## Problem description
Stop after the line with "ends the body."; until then, please copy every line of the records word for word from the first.

====================

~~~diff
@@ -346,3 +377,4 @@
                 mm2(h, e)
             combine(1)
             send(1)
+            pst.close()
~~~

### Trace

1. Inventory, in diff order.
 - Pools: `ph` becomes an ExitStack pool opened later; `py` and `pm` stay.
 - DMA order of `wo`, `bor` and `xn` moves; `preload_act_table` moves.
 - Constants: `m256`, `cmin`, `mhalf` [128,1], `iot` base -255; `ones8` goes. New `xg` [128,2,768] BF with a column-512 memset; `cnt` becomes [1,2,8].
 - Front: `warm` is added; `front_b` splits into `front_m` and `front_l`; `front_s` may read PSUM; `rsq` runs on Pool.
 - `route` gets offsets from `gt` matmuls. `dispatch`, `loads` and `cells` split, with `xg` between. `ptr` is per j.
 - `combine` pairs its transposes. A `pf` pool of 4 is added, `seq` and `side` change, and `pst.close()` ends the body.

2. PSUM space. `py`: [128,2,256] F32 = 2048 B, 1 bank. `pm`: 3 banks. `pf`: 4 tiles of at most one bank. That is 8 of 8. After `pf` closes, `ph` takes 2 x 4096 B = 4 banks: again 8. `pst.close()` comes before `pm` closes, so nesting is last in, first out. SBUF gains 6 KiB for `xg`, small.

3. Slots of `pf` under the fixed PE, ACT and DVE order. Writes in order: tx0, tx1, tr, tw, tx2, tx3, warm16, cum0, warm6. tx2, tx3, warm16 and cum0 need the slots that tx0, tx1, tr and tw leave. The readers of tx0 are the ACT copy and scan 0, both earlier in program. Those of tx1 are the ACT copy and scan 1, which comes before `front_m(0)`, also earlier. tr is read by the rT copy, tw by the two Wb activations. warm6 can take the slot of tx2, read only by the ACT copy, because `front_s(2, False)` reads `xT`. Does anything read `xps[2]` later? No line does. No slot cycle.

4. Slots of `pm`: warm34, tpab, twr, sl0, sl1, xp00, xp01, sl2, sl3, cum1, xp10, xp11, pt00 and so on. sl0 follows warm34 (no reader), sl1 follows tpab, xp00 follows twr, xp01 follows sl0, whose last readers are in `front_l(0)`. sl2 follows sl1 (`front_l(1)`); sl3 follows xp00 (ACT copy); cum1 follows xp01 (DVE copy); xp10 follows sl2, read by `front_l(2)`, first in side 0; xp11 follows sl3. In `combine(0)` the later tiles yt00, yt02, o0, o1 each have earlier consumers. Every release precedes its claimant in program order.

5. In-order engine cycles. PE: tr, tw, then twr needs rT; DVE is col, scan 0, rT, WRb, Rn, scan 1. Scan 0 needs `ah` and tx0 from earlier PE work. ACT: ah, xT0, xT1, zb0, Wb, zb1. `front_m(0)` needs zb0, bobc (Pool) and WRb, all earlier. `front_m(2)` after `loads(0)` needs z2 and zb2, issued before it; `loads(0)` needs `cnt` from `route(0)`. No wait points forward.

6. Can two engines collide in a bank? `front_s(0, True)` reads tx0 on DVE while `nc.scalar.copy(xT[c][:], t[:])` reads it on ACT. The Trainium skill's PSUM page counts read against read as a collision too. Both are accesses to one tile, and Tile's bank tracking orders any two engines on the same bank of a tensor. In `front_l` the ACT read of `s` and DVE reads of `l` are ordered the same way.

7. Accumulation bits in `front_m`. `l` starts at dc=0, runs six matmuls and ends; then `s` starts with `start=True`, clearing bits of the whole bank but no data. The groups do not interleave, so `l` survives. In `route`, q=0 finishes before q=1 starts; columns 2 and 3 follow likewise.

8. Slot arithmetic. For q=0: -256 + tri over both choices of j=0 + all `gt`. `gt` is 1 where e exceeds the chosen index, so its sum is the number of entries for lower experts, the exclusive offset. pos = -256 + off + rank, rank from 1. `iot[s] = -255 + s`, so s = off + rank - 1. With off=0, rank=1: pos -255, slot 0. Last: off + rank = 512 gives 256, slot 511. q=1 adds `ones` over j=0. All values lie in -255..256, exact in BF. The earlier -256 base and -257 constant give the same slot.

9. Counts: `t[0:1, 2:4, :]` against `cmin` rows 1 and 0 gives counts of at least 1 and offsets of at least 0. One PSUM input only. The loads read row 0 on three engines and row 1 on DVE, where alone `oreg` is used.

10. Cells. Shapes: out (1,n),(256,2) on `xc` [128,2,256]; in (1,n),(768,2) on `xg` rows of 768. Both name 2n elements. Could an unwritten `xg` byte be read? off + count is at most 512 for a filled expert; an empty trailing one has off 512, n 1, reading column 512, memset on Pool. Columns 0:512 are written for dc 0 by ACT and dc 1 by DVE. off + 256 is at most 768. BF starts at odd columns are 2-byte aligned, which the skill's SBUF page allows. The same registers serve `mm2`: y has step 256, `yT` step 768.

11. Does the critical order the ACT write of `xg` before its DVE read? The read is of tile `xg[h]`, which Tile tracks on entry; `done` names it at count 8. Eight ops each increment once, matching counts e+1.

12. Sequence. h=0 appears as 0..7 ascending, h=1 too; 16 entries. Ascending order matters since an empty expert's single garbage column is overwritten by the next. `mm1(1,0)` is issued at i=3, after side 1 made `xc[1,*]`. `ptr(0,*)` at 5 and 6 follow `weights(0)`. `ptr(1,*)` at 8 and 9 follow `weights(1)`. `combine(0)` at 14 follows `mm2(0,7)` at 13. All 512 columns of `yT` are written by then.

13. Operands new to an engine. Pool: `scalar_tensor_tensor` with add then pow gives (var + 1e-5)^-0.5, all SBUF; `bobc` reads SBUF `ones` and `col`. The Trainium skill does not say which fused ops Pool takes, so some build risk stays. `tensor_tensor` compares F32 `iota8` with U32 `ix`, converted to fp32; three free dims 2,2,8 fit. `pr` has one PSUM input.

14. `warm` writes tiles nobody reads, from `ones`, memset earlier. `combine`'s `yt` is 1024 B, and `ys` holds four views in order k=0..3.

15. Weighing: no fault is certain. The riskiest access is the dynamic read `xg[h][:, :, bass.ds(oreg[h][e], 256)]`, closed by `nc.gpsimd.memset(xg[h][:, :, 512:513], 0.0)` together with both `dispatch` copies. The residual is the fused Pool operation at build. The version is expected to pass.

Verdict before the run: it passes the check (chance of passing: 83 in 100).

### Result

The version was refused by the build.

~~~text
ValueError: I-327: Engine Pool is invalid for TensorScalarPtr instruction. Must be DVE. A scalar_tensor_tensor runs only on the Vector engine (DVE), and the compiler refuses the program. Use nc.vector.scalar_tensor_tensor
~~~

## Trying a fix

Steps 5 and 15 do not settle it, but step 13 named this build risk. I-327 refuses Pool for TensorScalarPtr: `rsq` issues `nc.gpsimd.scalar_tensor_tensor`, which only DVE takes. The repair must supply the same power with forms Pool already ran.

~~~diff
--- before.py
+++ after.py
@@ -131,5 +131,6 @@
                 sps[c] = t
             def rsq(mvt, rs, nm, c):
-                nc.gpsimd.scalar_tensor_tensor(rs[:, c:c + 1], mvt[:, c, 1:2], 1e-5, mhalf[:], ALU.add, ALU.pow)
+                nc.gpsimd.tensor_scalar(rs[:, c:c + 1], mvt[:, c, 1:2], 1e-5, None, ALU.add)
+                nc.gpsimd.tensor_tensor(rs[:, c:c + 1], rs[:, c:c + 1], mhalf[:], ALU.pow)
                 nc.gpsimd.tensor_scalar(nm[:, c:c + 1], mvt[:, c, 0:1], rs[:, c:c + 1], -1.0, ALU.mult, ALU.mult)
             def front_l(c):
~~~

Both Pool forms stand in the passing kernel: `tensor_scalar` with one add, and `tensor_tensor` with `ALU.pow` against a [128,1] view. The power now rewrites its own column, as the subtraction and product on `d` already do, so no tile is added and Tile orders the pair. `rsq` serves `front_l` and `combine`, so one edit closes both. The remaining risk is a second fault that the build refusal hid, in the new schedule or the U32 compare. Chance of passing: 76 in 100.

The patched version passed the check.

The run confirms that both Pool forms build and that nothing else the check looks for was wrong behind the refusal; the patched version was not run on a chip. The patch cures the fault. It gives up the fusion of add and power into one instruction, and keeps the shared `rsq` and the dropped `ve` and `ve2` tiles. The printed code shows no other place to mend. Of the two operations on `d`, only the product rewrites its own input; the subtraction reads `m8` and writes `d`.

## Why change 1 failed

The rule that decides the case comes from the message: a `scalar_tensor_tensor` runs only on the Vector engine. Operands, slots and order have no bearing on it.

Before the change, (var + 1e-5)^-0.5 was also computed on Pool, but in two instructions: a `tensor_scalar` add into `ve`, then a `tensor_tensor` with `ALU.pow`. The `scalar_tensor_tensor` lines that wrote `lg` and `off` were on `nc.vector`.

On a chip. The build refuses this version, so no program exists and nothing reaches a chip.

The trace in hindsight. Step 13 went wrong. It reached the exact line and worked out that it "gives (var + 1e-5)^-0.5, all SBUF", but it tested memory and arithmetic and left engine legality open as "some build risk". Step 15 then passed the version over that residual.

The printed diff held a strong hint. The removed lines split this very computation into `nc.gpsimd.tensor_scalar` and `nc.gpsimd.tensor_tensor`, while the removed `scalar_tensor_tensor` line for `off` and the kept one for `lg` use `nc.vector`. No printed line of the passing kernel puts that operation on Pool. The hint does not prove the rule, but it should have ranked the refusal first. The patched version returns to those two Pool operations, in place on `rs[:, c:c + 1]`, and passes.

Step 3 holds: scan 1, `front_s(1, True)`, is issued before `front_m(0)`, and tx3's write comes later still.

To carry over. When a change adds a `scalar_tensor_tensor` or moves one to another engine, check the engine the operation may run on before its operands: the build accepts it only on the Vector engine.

====================

## Your solution
~~~diff
@@ -346,3 +377,4 @@
                 mm2(h, e)
             combine(1)
             send(1)
+            pst.close()
~~~

### Trace

1. Inventory, in diff order.
 - Pools: `ph` becomes an ExitStack pool opened later; `py` and `pm` stay.
 - DMA order of `wo`, `bor` and `xn` moves; `preload_act_table` moves.
 - Constants: `m256`, `cmin`, `mhalf` [128,1], `iot` base -255; `ones8` goes. New `xg` [128,2,768] BF with a column-512 memset; `cnt` becomes [1,2,8].
 - Front: `warm` is added; `front_b` splits into `front_m` and `front_l`; `front_s` may read PSUM; `rsq` runs on Pool.
 - `route` gets offsets from `gt` matmuls. `dispatch`, `loads` and `cells` split, with `xg` between. `ptr` is per j.
 - `combine` pairs its transposes. A `pf` pool of 4 is added, `seq` and `side` change, and `pst.close()` ends the body.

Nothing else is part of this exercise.